Ensuring that the support site is as accessible as possible to as many users as possible is a critically important part of client-side work. Not only is it a core part of our principles as an organisation to make sure our products are accessible to all, an inaccessible checkout causes the Guardian to lose money- the spending power of disabled people in the UK alone is estimated in the billions.

All UI changes should be subject to both automated and manual accessibility testing.

Automated testing

We use the React-axe tool to automate accessibility checking on our pages. It tests pages running in dev with the axe-core accessibility testing library and shows results in the Chrome DevTools console.

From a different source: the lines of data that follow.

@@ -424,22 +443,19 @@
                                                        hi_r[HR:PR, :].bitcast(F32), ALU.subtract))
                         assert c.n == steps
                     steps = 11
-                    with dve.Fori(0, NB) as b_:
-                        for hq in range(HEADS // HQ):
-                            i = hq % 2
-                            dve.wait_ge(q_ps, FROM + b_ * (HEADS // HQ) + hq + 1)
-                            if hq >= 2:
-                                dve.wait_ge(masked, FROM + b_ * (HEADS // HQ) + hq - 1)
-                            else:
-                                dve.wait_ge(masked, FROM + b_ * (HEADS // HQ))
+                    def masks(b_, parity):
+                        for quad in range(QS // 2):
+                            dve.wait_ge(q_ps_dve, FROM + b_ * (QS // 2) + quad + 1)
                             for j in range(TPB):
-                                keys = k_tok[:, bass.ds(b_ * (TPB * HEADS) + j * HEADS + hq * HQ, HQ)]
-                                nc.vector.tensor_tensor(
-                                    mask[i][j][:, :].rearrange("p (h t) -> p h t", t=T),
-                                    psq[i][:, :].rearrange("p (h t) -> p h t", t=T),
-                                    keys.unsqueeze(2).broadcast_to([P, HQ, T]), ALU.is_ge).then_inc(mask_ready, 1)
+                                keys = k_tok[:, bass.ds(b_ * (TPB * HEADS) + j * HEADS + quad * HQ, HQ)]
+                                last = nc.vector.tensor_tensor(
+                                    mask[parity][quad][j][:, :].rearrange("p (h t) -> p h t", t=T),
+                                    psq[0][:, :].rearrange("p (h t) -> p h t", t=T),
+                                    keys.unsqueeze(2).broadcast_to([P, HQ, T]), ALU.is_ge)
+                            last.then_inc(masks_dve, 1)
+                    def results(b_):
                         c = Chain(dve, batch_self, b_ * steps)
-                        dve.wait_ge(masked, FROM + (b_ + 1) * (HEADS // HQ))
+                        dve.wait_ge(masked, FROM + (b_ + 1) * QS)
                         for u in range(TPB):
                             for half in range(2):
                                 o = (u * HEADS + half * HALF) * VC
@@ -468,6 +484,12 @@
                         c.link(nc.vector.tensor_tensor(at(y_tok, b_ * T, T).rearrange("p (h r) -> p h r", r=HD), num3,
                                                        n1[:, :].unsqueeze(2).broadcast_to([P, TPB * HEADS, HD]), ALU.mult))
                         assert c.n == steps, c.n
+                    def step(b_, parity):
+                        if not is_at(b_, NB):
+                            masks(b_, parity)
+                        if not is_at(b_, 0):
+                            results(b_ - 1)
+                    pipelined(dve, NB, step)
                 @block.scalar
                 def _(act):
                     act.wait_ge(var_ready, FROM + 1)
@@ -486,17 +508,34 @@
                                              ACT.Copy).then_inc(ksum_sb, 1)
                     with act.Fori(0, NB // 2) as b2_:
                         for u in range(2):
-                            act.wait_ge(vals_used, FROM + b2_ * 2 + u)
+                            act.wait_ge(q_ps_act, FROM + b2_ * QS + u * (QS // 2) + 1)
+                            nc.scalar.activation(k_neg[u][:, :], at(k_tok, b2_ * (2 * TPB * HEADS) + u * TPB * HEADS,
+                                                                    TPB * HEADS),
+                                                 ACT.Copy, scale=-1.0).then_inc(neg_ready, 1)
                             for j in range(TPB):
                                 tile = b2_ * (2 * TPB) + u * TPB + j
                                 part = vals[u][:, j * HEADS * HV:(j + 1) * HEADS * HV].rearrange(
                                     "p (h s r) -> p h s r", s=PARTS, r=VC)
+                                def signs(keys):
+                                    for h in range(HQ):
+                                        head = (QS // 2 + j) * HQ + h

React-axe output for the Digital Pack product page Screenshot 2019-09-11 at 17 11 11

Each item identified has a link to a page with an in-depth description of the problem and remediation suggestion. A full list of the accessibility rules checked is here

Axe is also incorporated into the accessibility add-on in Storybook, which runs the same checks against individual components. For a more detailed way to explore issues flagged by Axe, the Axe Devtools extension enables you to step through issues on a page.

Manual testing

In addition to automated testing we also need to make sure any non-trivial UI changes are tested manually, using keyboard navigation and a screen reader- many things that won't be picked up by automated tools will be surfaced by manual testing, such as a more confusing user experience with a screen reader.

The Guardian's accessibility repo has specific resources and recommendations for how to test using these tools.